▶ **Work request**
Which lines of the entries below contain the string "tiles"? Copy each one.

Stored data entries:
■ ■ ■ ■
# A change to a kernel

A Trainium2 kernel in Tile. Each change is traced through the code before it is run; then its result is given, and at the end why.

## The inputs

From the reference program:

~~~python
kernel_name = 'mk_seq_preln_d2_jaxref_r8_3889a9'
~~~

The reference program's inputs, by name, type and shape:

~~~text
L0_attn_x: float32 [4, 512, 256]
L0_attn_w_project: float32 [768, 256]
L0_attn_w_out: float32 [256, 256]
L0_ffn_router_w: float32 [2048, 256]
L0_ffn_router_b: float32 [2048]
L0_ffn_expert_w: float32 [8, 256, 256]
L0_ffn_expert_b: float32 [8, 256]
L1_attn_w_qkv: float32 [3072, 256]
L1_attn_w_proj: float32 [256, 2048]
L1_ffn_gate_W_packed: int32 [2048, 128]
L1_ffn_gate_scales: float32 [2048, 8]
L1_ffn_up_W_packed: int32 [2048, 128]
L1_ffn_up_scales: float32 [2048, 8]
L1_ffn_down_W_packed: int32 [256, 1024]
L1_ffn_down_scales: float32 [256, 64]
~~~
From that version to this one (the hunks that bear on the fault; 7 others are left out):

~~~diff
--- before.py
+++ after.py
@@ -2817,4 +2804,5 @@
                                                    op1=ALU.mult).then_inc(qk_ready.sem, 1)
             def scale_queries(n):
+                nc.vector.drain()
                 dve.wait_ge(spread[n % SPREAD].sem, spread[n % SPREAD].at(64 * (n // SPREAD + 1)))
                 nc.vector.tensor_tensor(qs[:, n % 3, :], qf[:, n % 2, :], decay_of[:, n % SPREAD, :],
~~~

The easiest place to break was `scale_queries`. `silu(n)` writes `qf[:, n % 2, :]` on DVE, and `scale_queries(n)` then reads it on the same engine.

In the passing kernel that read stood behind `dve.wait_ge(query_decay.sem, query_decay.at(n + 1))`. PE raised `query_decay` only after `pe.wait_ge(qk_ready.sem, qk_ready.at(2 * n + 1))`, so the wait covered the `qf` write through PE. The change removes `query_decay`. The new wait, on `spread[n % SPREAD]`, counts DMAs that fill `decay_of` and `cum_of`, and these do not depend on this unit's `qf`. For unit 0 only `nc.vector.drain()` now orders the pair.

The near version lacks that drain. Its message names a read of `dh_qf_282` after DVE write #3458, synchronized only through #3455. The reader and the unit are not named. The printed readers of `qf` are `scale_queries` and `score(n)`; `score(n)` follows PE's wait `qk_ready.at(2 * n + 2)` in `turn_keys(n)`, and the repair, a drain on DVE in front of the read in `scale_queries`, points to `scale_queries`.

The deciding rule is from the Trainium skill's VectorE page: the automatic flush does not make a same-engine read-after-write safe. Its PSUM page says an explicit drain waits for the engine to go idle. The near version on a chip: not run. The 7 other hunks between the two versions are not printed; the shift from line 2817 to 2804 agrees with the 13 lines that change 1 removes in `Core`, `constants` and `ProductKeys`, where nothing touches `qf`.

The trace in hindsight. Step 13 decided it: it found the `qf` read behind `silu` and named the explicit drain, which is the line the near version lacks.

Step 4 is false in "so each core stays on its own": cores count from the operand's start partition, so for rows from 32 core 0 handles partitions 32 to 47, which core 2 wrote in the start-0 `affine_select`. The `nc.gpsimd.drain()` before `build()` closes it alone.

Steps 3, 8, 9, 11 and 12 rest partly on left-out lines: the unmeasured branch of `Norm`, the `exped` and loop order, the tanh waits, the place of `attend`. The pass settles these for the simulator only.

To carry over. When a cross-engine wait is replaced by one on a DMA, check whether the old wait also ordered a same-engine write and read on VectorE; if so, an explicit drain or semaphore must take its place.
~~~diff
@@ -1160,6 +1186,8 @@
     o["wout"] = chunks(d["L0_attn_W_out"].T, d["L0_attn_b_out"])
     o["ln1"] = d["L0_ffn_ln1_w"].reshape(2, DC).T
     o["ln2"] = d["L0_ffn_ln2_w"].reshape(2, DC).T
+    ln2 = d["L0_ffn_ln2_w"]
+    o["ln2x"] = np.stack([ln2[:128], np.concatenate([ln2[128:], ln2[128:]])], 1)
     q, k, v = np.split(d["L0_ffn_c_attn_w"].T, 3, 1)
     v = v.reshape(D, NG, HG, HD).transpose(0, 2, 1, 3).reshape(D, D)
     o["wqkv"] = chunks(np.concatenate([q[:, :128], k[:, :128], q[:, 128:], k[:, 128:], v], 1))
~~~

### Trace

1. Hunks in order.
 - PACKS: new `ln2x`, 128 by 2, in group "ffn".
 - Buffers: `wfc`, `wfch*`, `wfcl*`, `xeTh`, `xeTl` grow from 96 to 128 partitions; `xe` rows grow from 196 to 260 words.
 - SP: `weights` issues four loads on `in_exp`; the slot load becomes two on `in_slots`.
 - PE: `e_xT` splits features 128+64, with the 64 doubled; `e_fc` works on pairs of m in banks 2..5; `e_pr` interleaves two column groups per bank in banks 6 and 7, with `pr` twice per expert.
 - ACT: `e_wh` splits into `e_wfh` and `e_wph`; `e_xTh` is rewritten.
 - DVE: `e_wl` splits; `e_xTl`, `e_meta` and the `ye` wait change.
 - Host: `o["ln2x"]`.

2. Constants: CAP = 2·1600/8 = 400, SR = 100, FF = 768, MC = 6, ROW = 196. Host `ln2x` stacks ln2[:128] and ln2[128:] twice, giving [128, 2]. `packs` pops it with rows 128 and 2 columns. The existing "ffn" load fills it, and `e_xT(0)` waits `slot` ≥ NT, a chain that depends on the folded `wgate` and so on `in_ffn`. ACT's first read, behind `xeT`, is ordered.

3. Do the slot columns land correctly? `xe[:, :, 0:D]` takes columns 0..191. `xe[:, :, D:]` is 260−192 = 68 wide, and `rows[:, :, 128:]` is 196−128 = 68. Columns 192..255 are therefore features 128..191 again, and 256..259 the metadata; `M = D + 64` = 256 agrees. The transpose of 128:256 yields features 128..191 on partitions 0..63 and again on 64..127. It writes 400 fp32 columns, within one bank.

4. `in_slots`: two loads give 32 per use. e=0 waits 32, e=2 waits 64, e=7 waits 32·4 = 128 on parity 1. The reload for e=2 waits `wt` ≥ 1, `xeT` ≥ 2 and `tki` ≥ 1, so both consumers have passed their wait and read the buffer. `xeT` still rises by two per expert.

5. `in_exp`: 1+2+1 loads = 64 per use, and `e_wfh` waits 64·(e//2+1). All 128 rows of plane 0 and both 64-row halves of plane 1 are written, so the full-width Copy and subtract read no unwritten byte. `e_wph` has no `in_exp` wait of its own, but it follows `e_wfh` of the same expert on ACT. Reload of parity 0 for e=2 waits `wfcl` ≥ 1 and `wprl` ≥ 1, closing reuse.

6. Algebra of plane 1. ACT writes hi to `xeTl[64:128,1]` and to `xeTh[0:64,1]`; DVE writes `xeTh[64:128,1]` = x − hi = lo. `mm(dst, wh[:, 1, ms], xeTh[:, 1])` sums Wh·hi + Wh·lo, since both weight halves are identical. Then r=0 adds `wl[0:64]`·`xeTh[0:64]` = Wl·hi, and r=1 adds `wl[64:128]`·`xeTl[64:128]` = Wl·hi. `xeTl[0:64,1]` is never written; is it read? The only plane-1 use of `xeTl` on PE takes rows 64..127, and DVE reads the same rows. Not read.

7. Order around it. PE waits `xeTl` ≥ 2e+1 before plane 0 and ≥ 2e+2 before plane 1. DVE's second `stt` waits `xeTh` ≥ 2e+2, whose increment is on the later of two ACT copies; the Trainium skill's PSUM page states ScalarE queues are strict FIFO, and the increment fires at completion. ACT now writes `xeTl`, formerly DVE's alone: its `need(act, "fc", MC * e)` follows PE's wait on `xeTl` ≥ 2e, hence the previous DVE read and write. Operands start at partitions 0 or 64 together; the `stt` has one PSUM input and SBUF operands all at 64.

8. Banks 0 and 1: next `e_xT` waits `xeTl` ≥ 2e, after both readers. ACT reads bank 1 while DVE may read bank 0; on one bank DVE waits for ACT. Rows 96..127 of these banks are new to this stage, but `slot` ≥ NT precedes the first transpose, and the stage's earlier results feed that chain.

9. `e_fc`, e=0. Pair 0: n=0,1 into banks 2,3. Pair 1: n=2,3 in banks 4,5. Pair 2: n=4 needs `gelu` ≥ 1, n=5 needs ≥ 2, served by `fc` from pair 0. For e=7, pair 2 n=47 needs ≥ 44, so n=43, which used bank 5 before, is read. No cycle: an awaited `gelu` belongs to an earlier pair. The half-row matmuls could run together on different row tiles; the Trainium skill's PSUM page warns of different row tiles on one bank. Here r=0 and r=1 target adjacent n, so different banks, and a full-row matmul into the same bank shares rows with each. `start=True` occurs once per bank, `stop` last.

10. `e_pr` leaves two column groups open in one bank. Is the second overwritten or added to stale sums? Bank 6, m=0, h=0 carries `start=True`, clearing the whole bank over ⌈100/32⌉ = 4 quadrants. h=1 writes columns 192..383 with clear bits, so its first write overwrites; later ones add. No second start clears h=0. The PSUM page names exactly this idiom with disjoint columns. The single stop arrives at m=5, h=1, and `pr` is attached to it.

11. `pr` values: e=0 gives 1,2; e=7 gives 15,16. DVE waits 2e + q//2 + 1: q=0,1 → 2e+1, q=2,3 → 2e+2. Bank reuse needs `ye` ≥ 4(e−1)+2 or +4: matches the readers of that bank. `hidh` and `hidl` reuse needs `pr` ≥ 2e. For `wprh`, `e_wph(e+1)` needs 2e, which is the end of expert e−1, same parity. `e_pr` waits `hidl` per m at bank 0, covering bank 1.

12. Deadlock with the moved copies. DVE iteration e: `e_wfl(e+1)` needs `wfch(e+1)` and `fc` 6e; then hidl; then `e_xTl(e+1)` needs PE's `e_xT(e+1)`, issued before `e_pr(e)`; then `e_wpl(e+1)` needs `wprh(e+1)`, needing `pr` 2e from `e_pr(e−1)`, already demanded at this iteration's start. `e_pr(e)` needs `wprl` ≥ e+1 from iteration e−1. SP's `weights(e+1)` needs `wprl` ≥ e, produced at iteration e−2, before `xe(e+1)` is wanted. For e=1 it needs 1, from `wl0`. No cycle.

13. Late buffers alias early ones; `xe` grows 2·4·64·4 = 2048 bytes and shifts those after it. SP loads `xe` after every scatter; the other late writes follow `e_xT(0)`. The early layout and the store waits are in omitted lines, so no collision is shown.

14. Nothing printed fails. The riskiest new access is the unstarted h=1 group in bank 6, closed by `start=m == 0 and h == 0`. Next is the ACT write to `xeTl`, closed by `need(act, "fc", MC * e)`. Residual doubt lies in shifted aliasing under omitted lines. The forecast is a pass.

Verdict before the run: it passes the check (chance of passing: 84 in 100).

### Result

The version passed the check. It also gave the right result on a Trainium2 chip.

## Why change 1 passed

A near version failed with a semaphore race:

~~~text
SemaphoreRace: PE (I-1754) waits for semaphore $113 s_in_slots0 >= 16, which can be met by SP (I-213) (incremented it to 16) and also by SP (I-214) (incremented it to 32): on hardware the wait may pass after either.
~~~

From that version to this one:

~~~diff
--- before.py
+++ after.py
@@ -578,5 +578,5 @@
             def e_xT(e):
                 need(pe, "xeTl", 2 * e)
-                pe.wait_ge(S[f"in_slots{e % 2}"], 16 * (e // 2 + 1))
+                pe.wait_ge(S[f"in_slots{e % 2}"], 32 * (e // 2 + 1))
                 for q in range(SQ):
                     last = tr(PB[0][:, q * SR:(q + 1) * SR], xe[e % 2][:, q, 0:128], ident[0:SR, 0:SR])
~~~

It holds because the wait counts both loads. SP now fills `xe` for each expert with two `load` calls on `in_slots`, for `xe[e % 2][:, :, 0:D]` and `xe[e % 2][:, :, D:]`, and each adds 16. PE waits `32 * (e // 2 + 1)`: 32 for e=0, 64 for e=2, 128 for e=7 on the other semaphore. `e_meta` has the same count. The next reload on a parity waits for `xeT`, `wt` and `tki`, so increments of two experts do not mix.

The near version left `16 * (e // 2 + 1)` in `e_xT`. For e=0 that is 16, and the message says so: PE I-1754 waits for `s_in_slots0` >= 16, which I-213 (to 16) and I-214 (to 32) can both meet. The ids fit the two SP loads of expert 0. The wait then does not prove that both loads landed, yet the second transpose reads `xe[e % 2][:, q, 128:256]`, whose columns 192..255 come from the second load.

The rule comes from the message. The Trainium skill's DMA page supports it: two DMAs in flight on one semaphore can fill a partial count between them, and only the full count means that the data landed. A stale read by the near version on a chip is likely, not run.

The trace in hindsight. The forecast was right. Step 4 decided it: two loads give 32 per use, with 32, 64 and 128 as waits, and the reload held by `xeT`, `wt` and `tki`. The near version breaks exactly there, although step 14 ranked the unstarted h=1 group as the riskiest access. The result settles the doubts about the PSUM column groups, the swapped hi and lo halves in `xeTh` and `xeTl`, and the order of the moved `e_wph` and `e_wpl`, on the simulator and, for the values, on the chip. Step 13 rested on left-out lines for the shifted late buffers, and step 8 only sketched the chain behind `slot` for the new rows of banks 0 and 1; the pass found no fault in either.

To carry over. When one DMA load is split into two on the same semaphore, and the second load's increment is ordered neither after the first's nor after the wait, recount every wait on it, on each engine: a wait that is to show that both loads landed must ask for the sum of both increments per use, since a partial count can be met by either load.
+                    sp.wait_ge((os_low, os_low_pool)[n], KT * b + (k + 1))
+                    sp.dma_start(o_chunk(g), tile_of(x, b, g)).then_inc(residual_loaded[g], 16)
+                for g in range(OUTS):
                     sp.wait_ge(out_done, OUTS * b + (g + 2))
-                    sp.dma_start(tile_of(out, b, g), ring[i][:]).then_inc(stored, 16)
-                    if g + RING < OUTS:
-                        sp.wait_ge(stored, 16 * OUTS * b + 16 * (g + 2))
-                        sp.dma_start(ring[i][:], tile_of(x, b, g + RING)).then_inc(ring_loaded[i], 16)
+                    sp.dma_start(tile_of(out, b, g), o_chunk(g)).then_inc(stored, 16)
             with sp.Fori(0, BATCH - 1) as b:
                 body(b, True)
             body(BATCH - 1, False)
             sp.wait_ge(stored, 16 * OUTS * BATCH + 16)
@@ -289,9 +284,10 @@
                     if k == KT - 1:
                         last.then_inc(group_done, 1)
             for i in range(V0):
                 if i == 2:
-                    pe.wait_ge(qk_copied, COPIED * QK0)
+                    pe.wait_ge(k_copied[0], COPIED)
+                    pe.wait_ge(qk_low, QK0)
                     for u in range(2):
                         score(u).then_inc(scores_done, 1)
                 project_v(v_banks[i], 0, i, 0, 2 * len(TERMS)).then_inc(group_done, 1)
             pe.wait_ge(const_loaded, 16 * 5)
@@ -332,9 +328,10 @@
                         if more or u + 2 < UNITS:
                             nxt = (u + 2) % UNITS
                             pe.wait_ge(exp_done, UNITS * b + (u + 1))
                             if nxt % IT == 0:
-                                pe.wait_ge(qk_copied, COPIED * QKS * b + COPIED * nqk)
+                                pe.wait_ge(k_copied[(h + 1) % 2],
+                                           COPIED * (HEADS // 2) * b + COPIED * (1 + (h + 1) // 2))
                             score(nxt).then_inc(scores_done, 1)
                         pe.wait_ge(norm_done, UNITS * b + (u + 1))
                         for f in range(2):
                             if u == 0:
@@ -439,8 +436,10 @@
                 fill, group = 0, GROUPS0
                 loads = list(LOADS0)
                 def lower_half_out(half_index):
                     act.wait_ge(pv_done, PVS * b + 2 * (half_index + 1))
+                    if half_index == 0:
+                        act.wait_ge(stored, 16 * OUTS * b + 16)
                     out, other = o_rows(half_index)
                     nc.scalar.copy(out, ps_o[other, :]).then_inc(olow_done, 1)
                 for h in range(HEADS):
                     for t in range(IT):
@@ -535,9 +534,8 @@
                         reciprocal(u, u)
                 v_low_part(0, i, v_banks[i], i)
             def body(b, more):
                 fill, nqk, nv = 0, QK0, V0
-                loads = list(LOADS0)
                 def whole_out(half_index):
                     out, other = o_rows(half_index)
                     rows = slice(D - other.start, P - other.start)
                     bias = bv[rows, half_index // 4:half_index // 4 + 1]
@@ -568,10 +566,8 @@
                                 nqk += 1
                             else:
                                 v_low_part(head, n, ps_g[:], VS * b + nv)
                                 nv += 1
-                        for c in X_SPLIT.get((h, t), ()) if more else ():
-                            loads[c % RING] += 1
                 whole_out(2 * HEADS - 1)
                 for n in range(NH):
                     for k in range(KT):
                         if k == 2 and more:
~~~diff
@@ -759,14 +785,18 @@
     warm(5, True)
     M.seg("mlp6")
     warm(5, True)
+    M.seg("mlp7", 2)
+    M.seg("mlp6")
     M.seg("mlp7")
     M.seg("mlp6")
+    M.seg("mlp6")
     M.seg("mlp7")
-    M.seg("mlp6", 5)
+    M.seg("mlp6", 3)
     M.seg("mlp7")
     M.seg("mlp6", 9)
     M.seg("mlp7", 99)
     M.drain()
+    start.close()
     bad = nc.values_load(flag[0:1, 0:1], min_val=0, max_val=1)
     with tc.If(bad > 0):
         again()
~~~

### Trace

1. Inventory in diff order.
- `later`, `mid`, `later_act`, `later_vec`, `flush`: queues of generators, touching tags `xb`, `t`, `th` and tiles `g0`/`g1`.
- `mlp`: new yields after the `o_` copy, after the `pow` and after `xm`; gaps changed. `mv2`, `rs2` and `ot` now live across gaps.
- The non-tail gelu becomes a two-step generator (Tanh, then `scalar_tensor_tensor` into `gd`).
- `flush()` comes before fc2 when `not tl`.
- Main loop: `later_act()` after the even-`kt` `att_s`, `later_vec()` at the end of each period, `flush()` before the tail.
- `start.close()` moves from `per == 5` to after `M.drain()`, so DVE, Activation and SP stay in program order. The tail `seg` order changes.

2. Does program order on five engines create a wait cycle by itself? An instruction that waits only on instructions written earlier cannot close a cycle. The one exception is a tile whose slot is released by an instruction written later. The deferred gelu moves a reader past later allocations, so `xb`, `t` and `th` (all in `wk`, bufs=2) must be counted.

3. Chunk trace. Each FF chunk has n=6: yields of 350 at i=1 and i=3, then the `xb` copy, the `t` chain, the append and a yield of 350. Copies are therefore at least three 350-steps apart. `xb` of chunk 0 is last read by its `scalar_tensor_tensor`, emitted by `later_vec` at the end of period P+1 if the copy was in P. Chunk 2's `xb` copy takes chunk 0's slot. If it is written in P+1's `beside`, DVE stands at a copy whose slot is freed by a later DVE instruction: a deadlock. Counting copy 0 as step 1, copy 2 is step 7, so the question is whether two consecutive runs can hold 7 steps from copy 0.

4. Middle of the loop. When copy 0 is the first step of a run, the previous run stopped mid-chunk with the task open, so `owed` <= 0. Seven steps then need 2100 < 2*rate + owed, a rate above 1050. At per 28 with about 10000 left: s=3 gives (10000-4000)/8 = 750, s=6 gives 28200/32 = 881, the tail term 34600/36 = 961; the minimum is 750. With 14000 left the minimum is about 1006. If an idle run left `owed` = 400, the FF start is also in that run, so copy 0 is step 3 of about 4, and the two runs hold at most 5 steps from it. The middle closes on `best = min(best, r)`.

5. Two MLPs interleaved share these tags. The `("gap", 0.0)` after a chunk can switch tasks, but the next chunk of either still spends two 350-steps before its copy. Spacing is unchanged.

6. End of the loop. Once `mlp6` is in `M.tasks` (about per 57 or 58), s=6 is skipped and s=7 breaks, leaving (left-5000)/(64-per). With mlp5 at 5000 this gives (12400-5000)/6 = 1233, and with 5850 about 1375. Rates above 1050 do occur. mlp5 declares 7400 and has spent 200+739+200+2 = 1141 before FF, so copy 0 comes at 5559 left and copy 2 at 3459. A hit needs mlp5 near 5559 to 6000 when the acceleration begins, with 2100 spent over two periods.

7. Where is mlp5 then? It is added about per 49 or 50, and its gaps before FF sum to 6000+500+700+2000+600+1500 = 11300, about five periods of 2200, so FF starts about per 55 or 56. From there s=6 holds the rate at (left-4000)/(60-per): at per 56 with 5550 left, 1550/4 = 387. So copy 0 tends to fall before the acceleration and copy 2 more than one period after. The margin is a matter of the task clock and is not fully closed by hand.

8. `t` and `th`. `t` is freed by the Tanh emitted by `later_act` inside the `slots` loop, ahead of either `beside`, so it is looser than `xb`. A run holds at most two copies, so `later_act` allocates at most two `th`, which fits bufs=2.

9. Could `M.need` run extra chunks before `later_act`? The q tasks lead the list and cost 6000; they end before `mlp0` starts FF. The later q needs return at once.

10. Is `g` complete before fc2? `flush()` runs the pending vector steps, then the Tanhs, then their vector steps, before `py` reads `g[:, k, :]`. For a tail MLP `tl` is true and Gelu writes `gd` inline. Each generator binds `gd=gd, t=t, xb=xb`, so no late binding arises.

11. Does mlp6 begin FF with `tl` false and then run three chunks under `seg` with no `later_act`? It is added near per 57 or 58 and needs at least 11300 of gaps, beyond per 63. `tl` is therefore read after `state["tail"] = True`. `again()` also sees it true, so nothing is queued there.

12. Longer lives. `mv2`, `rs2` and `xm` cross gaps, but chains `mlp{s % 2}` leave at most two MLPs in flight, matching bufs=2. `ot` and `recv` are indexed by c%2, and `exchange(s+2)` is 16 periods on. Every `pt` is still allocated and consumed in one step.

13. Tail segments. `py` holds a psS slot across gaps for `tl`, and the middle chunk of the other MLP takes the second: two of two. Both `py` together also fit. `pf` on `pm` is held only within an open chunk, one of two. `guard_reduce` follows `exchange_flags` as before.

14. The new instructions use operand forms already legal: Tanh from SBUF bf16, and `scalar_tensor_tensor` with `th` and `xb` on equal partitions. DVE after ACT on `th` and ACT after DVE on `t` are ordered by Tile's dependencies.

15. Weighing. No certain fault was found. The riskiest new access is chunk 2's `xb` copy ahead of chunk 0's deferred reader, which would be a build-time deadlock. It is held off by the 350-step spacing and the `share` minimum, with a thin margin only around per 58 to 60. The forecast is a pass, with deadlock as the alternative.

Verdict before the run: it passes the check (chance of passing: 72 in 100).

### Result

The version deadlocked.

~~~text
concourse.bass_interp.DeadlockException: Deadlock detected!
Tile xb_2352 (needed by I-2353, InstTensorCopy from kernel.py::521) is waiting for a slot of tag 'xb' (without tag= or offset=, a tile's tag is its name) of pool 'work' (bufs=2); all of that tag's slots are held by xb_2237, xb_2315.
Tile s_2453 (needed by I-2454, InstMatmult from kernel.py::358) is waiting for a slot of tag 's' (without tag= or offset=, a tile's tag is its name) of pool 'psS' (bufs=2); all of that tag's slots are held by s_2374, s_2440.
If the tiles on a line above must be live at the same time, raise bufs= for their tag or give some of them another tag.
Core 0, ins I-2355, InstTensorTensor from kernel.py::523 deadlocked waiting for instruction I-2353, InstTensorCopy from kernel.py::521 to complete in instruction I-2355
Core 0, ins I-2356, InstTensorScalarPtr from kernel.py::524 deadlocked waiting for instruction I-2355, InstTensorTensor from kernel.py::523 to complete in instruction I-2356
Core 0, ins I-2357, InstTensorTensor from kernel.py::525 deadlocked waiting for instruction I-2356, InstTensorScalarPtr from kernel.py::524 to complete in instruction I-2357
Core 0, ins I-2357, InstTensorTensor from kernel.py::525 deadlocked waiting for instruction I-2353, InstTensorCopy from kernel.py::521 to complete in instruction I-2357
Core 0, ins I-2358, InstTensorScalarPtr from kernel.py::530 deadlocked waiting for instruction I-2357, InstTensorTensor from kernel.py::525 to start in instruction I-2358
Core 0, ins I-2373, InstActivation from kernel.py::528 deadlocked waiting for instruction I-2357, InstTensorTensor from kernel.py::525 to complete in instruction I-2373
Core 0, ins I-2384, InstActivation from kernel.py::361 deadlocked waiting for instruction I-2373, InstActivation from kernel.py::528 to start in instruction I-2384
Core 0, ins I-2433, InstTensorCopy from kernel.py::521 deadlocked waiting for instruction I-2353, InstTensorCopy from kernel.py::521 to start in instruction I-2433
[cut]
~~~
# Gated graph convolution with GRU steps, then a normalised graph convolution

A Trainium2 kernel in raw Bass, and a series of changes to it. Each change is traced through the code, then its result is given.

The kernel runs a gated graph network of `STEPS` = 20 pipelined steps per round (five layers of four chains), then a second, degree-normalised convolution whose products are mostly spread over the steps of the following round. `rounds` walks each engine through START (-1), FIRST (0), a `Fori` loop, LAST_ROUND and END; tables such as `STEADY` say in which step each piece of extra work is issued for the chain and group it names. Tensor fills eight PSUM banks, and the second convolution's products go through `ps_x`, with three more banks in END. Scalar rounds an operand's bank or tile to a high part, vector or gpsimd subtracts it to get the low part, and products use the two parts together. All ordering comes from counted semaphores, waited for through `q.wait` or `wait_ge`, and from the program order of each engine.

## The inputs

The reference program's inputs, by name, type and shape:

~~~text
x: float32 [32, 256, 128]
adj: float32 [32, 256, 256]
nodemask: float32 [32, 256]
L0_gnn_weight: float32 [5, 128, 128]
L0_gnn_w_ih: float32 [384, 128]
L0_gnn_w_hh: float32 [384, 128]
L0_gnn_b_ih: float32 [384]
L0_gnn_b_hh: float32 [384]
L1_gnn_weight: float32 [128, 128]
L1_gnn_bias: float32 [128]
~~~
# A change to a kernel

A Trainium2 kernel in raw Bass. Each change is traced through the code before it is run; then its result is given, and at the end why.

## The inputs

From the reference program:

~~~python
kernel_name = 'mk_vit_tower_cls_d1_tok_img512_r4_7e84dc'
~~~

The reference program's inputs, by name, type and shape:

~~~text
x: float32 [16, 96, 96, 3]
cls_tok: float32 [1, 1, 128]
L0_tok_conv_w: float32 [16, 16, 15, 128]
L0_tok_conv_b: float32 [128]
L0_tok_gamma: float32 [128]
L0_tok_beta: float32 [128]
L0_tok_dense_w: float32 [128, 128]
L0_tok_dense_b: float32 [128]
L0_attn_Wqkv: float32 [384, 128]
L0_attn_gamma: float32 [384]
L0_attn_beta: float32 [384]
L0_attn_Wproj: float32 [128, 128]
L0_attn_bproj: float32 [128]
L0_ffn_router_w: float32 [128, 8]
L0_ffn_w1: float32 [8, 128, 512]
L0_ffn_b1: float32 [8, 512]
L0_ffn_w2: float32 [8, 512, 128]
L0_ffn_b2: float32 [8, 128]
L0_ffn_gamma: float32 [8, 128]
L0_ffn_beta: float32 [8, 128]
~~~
■ ■ ■ ■
▶ **Output for this exercise**
9. `e_fc`, e=0. Pair 0: n=0,1 into banks 2,3. Pair 1: n=2,3 in banks 4,5. Pair 2: n=4 needs `gelu` ≥ 1, n=5 needs ≥ 2, served by `fc` from pair 0. For e=7, pair 2 n=47 needs ≥ 44, so n=43, which used bank 5 before, is read. No cycle: an awaited `gelu` belongs to an earlier pair. The half-row matmuls could run together on different row tiles; the Trainium skill's PSUM page warns of different row tiles on one bank. Here r=0 and r=1 target adjacent n, so different banks, and a full-row matmul into the same bank shares rows with each. `start=True` occurs once per bank, `stop` last.
- `later`, `mid`, `later_act`, `later_vec`, `flush`: queues of generators, touching tags `xb`, `t`, `th` and tiles `g0`/`g1`.
If the tiles on a line above must be live at the same time, raise bufs= for their tag or give some of them another tag.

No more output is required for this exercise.